I don’t see any incompatibility between these two ambitions and in fact most great non-Internet businesses had started that way (McDonald’s, Walmart, etc). These companies became behemoths not in 5-10 years but over course of many years while always keeping profitability in mind. You wouldn’t call McDonald’s as a lifestyle business, would you? With most Internet and technology startups, there is such a rush to grow big at expense of profitability. Why can’t it be a slow but steady growth over a period of many years?

What’s wrong with Indian startup scene?

I was at an Indian startup event today and did not enjoy the experience. It felt typical of what Indian startup scene has come to be (it is my perspective, of course. Feel free to disagree). There are two specific things which are wrong about startup scene in India: a) it’s a huge “ego-chamber”; b) most of early stage entrepreneurs are not solving problems for global market.

About “Ego-chamber”

Indian startup community is a tightly knit one and ironically it is also one of the biggest disadvantages. In today’s event, I saw entrepreneurs discussing ideas amongst themselves. One would say: “your idea is cool“. The other would respond: “no man, your idea is cool“. You see — perfect ego boosting so that nobody feels bad about their efforts. The tiny startup community in India has absolutely no connection to outside world and the actual customers are least bothered about these startup events. The worst part, in fact, is that since entrepreneurs talk to other fellow entrepreneurs at such events and no body wants to be the bad guy, they end up getting false hopes about coolness of their startup. The only solution to this is getting away from ego-boosting talk at startup events and actually testing your product validity with customers and being ruthless at that.

Another aspect to this “ego-chamber” is that there are lot of buzzwords that entrepreneurs keep hearing without knowing the full context. People will talk about persistence, distribution channels, cloud computing, social media analytics and what not. But where’s the story I can understand? Who is going to tell me why persistence matters or how distribution channels increased your revenue by 10x? The startup community would throw around all these buzzwords and sadly nobody disagrees or asks for clarification because no body wants to be the bad guy crushing the other entrepreneur’s ego. I say: crush each other’s ego. It’s the last thing you want to have when starting out. Seek criticism.

Being nice. Yes, that’s the biggest problem with Indian startup community. For example, if an entrepreneur is working on a social network around Bollywood movies, instead of saying it is cool why can’t you ask: how are you going to make money, without funding how are you going to find initial users, how big is the market, what traction have you got so far and how you honestly think it is the lamest idea ever.

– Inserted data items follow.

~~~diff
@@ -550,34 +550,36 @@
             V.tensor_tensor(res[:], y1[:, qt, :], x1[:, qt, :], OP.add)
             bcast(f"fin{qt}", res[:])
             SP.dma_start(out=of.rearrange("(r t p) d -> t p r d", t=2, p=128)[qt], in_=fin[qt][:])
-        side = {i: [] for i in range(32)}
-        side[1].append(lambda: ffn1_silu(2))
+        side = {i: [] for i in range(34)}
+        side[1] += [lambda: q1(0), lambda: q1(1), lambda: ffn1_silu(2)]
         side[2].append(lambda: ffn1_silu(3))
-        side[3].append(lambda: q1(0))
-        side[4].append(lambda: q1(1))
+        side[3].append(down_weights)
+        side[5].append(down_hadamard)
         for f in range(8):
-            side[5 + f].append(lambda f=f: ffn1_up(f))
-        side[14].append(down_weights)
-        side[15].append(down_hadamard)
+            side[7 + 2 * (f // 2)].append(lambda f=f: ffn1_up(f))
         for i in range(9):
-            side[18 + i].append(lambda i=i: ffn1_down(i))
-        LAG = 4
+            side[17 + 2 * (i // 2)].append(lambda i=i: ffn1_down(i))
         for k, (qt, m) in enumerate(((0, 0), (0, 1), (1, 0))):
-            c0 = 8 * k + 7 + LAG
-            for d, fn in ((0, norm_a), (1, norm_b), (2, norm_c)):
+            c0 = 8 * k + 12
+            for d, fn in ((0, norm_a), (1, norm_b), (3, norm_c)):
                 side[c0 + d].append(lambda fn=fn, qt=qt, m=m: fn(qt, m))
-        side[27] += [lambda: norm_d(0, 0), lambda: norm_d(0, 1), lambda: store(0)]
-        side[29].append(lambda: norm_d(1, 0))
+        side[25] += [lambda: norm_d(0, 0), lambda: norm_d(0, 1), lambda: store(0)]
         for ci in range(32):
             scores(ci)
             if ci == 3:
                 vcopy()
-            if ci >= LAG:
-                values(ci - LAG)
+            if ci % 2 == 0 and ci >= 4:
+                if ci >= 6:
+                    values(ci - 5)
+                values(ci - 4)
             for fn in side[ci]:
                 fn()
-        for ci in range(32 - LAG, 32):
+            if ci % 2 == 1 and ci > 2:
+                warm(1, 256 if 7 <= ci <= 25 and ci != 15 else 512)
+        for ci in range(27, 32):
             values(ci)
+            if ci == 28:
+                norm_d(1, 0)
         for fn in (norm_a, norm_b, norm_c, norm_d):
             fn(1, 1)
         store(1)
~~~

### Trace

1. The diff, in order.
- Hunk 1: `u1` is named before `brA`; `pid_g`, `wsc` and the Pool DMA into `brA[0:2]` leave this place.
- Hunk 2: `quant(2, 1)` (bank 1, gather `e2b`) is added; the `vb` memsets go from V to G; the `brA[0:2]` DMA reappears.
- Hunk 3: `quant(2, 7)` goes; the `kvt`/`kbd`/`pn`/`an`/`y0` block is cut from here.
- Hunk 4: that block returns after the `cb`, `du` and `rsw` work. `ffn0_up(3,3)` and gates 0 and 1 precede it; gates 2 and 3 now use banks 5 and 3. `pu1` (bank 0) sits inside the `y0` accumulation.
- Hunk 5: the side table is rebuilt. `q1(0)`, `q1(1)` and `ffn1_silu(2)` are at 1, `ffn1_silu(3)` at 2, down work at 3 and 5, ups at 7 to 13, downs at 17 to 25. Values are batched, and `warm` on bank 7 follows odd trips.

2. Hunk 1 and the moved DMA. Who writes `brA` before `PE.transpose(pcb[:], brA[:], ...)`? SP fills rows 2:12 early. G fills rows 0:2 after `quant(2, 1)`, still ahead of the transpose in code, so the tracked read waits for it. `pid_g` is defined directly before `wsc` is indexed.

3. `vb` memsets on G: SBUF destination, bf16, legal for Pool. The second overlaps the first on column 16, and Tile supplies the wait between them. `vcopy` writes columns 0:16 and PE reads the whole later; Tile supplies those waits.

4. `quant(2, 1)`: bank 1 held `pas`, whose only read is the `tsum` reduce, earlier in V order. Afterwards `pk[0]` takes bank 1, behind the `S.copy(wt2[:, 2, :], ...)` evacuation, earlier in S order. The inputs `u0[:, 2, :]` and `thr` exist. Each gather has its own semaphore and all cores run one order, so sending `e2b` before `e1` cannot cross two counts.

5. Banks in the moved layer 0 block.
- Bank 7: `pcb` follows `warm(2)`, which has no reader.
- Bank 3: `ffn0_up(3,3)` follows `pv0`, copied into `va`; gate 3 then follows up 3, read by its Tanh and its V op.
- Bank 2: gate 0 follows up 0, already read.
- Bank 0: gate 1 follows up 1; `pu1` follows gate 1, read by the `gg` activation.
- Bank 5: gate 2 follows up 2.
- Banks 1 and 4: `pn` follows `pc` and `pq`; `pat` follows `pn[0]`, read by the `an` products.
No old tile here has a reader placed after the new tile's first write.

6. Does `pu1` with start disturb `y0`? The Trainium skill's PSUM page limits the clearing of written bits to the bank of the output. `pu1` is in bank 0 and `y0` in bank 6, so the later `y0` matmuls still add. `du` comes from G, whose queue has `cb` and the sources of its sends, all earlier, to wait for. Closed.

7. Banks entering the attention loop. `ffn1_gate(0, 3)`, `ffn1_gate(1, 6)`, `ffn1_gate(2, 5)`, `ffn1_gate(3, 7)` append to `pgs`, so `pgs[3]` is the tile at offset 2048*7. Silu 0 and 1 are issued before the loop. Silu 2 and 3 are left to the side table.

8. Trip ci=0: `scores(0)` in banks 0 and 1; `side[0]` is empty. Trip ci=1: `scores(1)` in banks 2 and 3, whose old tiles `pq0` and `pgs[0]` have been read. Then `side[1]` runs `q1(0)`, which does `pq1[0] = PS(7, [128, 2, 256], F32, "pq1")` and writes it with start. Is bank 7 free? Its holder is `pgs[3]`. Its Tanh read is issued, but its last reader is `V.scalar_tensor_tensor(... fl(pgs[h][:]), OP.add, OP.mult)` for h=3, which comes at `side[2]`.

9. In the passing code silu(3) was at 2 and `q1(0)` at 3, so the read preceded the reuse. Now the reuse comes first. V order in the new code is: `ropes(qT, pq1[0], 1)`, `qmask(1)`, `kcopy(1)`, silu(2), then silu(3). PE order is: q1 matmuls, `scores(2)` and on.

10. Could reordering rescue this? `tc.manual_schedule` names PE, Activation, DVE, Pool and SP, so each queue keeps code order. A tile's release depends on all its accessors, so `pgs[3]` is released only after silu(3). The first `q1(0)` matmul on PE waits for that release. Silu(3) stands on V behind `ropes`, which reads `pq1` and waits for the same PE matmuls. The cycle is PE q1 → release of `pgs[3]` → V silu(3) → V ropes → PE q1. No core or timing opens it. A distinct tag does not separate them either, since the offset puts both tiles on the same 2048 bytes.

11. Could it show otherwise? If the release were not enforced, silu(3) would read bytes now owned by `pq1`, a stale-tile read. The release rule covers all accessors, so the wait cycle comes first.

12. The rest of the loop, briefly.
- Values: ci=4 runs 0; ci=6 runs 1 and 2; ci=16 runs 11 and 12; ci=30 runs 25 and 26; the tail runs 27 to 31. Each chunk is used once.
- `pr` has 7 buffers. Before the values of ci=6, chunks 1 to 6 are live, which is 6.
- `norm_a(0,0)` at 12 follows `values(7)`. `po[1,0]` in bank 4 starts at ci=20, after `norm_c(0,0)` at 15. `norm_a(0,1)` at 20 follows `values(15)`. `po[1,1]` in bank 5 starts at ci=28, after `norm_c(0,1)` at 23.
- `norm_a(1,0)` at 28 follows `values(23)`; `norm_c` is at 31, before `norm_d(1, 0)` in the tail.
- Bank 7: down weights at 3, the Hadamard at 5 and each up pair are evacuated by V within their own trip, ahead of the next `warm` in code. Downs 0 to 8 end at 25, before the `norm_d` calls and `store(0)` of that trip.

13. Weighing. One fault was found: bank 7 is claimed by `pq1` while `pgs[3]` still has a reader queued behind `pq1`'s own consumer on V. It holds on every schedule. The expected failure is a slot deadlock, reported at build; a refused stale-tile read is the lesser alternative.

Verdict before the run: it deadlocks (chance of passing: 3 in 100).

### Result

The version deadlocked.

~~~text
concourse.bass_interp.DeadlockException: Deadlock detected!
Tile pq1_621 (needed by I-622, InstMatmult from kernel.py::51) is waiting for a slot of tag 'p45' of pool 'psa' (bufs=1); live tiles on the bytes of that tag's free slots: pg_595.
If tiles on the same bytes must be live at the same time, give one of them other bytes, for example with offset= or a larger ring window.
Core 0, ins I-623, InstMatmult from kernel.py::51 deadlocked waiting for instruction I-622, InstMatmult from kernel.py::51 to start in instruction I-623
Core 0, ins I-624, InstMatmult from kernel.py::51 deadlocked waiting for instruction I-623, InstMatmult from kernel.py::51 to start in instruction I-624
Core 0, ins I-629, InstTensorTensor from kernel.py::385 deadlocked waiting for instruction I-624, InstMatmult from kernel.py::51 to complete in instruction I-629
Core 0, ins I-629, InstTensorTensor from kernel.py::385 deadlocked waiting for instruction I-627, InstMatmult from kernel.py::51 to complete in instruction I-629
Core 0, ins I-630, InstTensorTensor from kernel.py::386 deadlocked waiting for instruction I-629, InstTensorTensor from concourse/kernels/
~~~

2nd problem: solving a small problem specifically for Indian market

Internet in India hasn’t still fully matured. People still buy more books in offline stores than online stores. There’s no money in advertising. On Internet, you never have to meet your customers in person and mostly nobody cares if you are based out of India or Mongolia. All they want is a product that delivers value to them. So, why do I see many entrepreneurs solving following problems:

  • Videos aggregator of Indian movies
  • Job tracking system for Indian market
  • ERP solutions for Indian SMEs
  • Vertical search engine for India
  • Event aggregator for Indian events

Notice that most of the problems are global in nature, so why specifically target Indian market (which isn’t even mature yet). Why don’t you launch your product for US, UK, Europe or Australia? An excuse could be that you haven’t got a product to compete globally but that’s a poor excuse. Improve your product and make it globally competitive. What’s stopping you? Another excuse could be lack of funding. Well if you are ready to launch without funding in India, why can’t you launch without funding in San Francisco? It costs practically the same to launch a job tracking system in US. All you have to do is to run some targeted AdWords campaigns. (Just an example but my point is that launching is nothing fancy. You have to see where most of your customers are and launch there instead of launching and remaining only in India)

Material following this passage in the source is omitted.